Neighborhood context | % communities with service | Std deviation |
---|---|---|
School in 10 minutes walk | 87.50 | 0.34 |
Market in 10 minutes walk | 75.00 | 0.45 |
Health service in 20 minutes walk | 62.50 | 0.50 |
Social support group in neighborhood | 68.75 | 0.48 |
Trauma and demographic characteristics | Range | Mean | Std deviation |
---|---|---|---|
Number of traumas | 0-13 | 1.70 | 1.90 |
Age | 17-90 | 37.41 | 15.08 |
Female | 0,1 | 0.59 | 0.49 |
Married | 0,1 | 0.83 | 0.38 |
Household size (4+ people) | 0,1 | 0.88 | 0.32 |
Education | 0-16 | 4.89 | 4.46 |
With these simple measures of community-level social organization, we investigate and report the bivariate associations between nonfamily social organization and psychiatric disorders. However, because a variety of other factors may shape variation in psychiatric disorders in this setting, we test these associations in a multivariate model. We explain below.
Family characteristics
Compared to unmarried individuals, data from many settings demonstrate that married individuals have lower rates of depression and anxiety [34-38]. Those from larger families also appear to enjoy fewer psychiatric disorders [39, 40]. Substantial demographic research, including research in Nepal, documents the potential of nonfamily social organization to change family processes such as marriage and childbearing. The spread of schools, markets, health services, and informal social support groups is associated with delays in marriage, increasing fertility limitation, and smaller family sizes, with the spread of mass education having particularly strong consequences [14, 22, 24-26, 41-43]. These nonfamily organizations, therefore, may work to increase the likelihood of disorders through delayed marriage and reduced family size. To control for this potential source of positive association between nonfamily social organization and psychiatric disorder we test multivariate models with measures of marital status and large family size. In our analyses marital status is a dichotomous measure, where never married, divorced, separated, and widowed are all coded as not married. Those from larger families are coded ‘1’ if at least four people live in the respondent's household, otherwise coded ‘0.’ Distributions for these and other individual-level factors are provided in Table 1.
Trauma
As stated, the setting is characterized by a recent, long-term armed conflict. This conflict produced widespread exposure to trauma. Because of the special relationship between exposure to trauma and experience of psychiatric disorders, especially PTSD, we also measured the number of traumas each respondent ever experienced. Respondents were asked about 32 different types of trauma. Previous research with these measures demonstrates that exposure to trauma is strongly associated with psychiatric disorders in this population [29]. Both dichotomous measures of ever experiencing trauma and counts of total number of traumas experienced are associated with elevated rates of psychiatric disorders [29]. Here we estimate multivariate models both with and without a count measure of the total number of traumas experienced to investigate the sensitivity of observed associations with nonfamily social organizations.
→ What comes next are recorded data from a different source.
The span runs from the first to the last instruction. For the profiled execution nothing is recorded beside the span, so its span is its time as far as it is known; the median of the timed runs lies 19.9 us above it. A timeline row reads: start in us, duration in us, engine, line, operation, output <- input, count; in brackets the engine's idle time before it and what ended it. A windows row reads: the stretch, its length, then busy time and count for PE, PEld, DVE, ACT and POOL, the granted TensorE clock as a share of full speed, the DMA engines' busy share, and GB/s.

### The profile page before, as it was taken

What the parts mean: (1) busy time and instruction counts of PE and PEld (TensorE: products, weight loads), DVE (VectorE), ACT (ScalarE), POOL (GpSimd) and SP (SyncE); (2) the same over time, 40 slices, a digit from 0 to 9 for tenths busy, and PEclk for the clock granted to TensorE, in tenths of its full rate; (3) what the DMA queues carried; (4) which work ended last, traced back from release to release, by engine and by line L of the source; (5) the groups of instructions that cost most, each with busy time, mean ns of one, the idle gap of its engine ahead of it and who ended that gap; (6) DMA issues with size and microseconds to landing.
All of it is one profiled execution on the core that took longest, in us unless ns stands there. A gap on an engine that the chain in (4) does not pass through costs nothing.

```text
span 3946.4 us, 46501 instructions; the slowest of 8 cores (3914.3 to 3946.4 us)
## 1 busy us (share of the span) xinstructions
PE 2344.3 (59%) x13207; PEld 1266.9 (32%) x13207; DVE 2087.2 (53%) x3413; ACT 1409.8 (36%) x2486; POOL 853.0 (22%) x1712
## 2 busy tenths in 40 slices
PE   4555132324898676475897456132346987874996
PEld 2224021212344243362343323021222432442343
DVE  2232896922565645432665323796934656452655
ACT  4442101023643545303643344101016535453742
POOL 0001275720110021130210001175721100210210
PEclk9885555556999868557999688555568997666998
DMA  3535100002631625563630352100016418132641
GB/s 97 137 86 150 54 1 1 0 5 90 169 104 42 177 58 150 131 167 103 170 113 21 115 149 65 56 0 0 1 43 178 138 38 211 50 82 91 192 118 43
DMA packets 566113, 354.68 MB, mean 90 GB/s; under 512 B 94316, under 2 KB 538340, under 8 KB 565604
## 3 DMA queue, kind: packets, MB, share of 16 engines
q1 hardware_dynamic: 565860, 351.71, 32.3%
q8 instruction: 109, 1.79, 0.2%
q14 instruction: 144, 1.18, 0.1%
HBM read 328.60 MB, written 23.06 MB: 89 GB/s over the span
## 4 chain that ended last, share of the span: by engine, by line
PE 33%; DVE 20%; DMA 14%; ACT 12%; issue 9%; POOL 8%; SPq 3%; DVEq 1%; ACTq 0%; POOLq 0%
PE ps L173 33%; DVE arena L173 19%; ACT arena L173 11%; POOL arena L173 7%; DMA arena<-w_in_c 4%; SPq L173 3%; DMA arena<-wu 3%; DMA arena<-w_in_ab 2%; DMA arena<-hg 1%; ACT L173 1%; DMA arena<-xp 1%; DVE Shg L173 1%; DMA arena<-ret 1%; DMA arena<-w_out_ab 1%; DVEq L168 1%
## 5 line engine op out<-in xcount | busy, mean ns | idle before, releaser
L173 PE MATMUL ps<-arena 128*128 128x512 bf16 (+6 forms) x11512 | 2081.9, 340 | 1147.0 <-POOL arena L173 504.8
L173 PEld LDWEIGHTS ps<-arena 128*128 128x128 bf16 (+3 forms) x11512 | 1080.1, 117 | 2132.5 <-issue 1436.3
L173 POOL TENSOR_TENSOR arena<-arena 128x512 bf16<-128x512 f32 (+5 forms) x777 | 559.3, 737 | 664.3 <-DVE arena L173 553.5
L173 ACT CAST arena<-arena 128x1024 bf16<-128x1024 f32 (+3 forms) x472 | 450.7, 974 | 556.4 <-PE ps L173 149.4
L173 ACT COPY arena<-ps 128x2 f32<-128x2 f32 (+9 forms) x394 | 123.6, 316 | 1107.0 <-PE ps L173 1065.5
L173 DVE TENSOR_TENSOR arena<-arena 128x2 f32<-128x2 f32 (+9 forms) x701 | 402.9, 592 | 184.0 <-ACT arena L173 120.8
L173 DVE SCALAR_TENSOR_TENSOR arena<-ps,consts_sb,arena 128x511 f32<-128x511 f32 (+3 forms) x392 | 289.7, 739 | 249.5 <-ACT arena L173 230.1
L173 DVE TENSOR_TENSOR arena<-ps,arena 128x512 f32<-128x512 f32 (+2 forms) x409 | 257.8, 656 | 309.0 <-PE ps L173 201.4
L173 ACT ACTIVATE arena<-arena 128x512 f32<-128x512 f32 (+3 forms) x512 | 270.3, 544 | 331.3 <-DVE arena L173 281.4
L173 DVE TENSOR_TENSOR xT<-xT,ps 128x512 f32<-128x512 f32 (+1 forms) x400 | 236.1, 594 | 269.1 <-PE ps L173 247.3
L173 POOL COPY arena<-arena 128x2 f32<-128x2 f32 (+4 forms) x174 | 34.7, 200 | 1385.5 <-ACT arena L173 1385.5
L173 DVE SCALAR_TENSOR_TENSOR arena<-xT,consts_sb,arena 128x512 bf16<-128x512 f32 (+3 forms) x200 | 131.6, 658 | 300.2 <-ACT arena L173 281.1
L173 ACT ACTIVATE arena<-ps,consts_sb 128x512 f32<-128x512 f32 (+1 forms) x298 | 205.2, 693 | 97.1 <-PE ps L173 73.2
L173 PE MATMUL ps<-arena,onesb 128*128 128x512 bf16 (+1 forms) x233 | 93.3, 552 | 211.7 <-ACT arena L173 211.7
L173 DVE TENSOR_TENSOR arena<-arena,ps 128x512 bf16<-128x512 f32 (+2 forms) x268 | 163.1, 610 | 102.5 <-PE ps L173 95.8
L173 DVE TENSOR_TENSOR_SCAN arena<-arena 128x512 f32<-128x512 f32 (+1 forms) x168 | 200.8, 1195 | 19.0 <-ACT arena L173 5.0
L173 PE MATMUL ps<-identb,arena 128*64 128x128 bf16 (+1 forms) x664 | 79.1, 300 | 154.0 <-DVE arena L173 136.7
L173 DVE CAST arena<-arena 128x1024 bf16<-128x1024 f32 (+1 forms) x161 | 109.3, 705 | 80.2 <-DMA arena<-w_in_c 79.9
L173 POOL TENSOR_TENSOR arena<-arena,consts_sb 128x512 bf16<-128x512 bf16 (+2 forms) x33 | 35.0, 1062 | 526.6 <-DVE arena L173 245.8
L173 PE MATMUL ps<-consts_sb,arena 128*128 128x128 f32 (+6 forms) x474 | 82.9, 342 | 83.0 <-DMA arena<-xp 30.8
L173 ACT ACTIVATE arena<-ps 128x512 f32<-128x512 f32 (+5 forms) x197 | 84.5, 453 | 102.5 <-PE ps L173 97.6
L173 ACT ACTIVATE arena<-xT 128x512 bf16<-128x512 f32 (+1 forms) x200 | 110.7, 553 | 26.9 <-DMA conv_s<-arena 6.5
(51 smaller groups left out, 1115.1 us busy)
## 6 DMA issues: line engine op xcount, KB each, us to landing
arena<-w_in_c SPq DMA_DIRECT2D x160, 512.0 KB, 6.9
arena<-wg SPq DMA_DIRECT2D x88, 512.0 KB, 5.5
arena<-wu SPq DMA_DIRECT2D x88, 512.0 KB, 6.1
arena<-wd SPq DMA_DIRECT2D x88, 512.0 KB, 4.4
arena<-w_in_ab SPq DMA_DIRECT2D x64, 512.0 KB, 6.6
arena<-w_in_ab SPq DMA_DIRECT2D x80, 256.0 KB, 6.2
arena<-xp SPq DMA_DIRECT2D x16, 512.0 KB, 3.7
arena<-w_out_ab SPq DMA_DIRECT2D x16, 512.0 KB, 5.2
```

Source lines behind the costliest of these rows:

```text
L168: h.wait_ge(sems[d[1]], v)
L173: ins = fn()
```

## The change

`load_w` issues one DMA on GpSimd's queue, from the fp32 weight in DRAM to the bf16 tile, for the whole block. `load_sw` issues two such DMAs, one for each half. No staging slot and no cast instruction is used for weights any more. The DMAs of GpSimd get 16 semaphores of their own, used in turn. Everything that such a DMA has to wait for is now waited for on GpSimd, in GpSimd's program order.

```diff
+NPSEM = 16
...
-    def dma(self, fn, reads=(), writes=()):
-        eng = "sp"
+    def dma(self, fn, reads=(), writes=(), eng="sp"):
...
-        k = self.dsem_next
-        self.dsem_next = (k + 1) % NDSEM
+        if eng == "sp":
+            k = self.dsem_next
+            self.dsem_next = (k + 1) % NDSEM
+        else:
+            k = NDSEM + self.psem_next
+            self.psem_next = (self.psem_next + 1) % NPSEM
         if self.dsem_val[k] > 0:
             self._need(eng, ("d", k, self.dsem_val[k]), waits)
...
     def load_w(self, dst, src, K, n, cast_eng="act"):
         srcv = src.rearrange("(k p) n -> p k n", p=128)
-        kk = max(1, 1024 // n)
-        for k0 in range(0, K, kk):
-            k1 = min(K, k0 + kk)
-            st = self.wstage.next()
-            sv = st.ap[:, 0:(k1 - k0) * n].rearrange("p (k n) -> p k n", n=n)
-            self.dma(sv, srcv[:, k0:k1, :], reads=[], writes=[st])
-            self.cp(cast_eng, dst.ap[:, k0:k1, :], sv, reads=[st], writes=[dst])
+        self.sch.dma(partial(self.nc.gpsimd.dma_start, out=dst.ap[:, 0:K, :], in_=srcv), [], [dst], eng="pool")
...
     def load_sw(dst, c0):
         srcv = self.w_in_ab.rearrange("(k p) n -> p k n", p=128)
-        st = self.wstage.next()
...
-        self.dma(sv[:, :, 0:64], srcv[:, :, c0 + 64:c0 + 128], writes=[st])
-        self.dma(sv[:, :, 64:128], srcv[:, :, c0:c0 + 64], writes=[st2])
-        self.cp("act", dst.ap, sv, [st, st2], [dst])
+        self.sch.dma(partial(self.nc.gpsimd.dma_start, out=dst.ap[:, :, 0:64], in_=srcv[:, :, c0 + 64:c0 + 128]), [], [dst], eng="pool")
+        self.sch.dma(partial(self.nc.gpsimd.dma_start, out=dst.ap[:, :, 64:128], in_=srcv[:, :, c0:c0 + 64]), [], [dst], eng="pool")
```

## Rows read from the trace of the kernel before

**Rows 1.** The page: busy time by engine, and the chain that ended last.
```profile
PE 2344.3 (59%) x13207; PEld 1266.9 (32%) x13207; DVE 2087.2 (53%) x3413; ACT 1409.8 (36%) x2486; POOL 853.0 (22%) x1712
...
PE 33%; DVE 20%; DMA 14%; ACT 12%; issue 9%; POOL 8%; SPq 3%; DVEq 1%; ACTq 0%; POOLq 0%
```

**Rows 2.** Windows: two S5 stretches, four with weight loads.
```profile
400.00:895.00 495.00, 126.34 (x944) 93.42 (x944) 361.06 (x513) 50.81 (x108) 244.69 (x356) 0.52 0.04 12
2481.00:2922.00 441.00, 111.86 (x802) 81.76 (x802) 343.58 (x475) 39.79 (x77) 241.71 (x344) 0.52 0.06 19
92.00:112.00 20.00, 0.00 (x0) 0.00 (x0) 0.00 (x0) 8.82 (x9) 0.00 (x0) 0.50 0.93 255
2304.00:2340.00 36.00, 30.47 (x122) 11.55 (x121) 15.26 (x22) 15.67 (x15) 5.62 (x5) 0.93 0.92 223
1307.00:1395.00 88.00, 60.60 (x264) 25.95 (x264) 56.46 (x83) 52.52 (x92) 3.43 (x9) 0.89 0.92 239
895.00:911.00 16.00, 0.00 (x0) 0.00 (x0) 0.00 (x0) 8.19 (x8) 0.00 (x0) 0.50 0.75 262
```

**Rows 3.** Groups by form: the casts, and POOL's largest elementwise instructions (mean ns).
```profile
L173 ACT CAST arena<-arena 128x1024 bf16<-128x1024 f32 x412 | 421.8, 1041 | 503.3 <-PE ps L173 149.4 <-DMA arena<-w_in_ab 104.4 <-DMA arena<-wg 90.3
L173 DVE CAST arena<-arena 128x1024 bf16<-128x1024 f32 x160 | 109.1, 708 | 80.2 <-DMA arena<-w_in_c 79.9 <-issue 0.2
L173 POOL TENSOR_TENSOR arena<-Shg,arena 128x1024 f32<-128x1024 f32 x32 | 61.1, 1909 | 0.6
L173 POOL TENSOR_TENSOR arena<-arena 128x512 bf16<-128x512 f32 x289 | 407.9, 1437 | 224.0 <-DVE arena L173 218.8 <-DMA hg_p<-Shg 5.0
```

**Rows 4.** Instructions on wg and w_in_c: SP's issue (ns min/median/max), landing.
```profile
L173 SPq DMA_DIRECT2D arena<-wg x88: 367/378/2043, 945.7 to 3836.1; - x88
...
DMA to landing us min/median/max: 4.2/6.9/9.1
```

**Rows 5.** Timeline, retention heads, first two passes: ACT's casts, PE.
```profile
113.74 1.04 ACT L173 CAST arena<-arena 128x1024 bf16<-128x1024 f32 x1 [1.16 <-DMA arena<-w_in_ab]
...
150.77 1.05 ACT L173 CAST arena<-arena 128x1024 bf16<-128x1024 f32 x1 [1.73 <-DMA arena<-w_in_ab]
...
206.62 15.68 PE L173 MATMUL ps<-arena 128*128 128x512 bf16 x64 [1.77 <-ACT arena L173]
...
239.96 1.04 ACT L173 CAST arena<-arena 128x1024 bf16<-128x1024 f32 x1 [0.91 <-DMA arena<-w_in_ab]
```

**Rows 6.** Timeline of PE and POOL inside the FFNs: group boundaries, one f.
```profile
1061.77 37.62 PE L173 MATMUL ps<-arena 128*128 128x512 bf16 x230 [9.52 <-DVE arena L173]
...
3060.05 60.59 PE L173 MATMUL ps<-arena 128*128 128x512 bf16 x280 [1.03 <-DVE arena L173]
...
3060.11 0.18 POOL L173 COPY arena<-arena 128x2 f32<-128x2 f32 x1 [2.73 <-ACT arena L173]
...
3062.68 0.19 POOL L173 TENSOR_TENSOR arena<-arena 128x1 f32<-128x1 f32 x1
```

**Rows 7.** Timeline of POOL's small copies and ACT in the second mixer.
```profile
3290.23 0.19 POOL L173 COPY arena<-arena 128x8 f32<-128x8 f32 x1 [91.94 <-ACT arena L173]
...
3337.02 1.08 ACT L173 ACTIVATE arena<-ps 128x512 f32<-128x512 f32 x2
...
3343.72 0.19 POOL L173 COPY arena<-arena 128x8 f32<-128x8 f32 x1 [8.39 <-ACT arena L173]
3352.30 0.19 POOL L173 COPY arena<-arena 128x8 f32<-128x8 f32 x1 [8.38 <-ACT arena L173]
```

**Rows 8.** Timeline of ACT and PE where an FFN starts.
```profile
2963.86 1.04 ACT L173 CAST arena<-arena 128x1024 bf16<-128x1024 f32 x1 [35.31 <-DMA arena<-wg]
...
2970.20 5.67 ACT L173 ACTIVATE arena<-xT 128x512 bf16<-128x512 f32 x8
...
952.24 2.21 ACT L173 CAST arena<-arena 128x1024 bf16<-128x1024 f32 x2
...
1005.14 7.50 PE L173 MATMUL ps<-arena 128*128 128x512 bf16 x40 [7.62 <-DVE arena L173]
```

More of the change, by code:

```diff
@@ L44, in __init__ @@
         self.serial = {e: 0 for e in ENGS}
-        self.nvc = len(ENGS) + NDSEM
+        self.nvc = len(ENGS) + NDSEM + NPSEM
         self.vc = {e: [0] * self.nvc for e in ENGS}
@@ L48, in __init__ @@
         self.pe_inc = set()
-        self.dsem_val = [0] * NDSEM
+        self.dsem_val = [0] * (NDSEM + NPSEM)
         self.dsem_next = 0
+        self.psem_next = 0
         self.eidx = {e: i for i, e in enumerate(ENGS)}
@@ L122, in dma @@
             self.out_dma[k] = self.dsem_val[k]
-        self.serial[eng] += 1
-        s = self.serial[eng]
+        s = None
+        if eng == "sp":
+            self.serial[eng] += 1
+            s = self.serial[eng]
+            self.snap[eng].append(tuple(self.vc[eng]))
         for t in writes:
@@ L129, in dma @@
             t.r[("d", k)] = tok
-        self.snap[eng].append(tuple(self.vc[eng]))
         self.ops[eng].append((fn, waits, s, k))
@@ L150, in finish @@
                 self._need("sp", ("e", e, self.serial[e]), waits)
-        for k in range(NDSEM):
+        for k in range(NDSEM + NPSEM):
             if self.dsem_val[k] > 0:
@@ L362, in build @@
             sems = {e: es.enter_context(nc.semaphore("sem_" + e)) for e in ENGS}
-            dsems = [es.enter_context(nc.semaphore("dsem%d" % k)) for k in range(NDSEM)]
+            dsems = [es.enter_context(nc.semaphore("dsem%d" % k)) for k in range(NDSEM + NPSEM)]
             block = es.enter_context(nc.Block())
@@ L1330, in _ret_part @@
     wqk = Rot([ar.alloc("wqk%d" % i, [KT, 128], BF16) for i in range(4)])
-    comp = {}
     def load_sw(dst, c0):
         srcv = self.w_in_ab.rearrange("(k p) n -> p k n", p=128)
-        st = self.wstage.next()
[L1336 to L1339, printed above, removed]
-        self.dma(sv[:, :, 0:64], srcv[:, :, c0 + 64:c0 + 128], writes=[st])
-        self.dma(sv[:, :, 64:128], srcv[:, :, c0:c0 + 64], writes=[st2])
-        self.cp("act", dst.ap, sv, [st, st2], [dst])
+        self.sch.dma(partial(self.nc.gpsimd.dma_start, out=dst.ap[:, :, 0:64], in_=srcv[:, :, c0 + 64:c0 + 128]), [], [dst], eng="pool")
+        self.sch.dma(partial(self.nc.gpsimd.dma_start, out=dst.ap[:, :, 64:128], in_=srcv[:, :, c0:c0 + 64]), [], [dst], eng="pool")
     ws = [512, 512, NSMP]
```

Demographic characteristics
Finally, previous research also demonstrates a small number of demographic factors are often associated with variations in psychiatric disorders [29, 44-48]. Therefore, we also use measures of age, gender, and education to test for the independence of associations with community-level factors from other demographic associations between covariates and psychiatric disorders. Age is coded in years of age and gender is coded ‘1’ for female or ‘0’ for male. Education records the number of years of formal schooling the respondent completed.
Statistical methods
To investigate the association between community nonfamily organizations and psychiatric disorders we used logistic regression models. We examined how nonfamily organizations in the community were associated with the likelihood of ever having had depression, PTSD, IED, and an anxiety disorder. Each psychiatric disorder was examined in a separate series of models. Each nonfamily organization was tested singly in a model to examine the total effect of each, and then all four types of organizations were tested in a model together to examine the independent effects of each organization. We begin by estimating these associations without any other covariates in our models—then we retest adding demographic background measures, family characteristics, and traumatic experience to learn how robust these estimates are by controlling for other factors.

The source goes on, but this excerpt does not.